*** Opening Input records ***

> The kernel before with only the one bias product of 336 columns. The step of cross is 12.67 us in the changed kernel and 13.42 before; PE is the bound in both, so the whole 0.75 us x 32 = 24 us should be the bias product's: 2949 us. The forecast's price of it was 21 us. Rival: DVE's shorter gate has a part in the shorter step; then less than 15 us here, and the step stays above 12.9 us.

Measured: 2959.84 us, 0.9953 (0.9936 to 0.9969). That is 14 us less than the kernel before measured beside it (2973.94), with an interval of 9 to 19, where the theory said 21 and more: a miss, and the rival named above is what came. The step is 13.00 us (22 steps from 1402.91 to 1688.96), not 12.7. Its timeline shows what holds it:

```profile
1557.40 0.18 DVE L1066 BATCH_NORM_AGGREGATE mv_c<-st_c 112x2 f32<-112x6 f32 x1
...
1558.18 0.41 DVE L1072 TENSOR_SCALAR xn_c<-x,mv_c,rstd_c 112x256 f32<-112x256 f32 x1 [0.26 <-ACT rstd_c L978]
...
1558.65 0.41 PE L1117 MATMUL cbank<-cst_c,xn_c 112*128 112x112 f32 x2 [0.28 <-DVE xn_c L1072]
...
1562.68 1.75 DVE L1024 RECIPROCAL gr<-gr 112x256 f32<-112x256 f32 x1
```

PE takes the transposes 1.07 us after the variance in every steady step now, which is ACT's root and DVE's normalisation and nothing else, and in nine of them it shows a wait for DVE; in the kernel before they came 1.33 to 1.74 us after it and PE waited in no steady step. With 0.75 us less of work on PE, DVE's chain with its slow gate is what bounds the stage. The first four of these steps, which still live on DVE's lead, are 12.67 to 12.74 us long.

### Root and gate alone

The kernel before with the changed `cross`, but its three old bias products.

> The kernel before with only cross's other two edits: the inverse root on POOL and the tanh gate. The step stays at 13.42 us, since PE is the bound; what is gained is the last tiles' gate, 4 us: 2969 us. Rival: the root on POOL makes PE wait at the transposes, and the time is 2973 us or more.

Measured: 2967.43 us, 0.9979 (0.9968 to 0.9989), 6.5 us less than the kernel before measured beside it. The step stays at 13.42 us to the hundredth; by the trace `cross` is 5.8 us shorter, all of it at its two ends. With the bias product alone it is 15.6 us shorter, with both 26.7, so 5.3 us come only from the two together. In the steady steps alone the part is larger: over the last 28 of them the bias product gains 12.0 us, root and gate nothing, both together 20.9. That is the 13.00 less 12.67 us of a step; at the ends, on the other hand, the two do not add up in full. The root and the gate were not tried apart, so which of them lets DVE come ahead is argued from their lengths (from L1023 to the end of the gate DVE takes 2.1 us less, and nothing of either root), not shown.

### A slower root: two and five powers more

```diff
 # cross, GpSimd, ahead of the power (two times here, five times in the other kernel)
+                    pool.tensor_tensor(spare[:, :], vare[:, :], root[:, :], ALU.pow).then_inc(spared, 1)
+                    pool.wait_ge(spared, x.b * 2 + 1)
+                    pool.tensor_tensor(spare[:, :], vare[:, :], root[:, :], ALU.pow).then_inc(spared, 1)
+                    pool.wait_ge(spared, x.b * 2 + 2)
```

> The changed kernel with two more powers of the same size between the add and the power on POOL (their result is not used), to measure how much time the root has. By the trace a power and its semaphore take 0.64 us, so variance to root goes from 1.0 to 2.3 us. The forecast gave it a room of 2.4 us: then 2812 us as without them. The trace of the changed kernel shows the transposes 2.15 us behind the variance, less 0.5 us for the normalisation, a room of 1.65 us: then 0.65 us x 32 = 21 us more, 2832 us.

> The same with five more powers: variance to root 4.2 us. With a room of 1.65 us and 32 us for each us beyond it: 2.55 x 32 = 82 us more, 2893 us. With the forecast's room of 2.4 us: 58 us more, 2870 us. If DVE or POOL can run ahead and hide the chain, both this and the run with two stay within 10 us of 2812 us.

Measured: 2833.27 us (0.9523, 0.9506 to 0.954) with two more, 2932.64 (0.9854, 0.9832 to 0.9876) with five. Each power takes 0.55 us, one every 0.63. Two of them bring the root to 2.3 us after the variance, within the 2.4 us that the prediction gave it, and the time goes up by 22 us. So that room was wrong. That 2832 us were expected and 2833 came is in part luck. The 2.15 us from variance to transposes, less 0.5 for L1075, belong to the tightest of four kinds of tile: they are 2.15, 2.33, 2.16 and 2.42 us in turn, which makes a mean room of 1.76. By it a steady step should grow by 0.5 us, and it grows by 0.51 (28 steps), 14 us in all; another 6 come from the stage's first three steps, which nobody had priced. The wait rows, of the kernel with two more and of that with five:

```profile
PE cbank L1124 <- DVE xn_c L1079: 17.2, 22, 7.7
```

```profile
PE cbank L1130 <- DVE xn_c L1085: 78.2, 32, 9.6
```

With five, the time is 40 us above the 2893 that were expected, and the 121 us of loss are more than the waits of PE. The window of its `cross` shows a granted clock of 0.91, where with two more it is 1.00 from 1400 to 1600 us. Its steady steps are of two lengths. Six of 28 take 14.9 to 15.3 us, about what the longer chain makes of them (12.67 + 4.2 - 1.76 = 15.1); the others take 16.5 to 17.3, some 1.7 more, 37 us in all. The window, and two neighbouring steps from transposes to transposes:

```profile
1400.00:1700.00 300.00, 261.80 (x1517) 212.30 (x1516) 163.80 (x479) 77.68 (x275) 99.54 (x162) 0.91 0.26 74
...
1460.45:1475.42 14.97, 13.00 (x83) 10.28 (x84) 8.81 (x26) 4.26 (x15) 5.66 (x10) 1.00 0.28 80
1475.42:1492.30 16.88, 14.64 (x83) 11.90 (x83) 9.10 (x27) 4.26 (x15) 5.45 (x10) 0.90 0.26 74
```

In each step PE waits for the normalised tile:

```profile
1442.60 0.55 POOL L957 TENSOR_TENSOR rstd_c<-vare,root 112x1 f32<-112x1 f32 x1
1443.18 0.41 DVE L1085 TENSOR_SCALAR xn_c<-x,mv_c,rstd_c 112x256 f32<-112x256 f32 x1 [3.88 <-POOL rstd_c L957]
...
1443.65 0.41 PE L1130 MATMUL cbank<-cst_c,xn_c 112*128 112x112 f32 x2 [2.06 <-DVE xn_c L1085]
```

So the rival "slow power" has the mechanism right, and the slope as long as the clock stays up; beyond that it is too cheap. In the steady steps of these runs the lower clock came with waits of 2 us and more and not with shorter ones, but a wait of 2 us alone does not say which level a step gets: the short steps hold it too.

*** Closing Input records ***

**Instructions for the task**
Which lines belong in the answer? Exactly those from the first line of the entries through the line holding "The kernel before with the", inclusive, copied unchanged.

**Problem solution**
> The kernel before with only the one bias product of 336 columns. The step of cross is 12.67 us in the changed kernel and 13.42 before; PE is the bound in both, so the whole 0.75 us x 32 = 24 us should be the bias product's: 2949 us. The forecast's price of it was 21 us. Rival: DVE's shorter gate has a part in the shorter step; then less than 15 us here, and the step stays above 12.9 us.

Measured: 2959.84 us, 0.9953 (0.9936 to 0.9969). That is 14 us less than the kernel before measured beside it (2973.94), with an interval of 9 to 19, where the theory said 21 and more: a miss, and the rival named above is what came. The step is 13.00 us (22 steps from 1402.91 to 1688.96), not 12.7. Its timeline shows what holds it:

```profile
1557.40 0.18 DVE L1066 BATCH_NORM_AGGREGATE mv_c<-st_c 112x2 f32<-112x6 f32 x1
...
1558.18 0.41 DVE L1072 TENSOR_SCALAR xn_c<-x,mv_c,rstd_c 112x256 f32<-112x256 f32 x1 [0.26 <-ACT rstd_c L978]
...
1558.65 0.41 PE L1117 MATMUL cbank<-cst_c,xn_c 112*128 112x112 f32 x2 [0.28 <-DVE xn_c L1072]
...
1562.68 1.75 DVE L1024 RECIPROCAL gr<-gr 112x256 f32<-112x256 f32 x1
```

PE takes the transposes 1.07 us after the variance in every steady step now, which is ACT's root and DVE's normalisation and nothing else, and in nine of them it shows a wait for DVE; in the kernel before they came 1.33 to 1.74 us after it and PE waited in no steady step. With 0.75 us less of work on PE, DVE's chain with its slow gate is what bounds the stage. The first four of these steps, which still live on DVE's lead, are 12.67 to 12.74 us long.

### Root and gate alone

The kernel before with the changed `cross`, but its three old bias products.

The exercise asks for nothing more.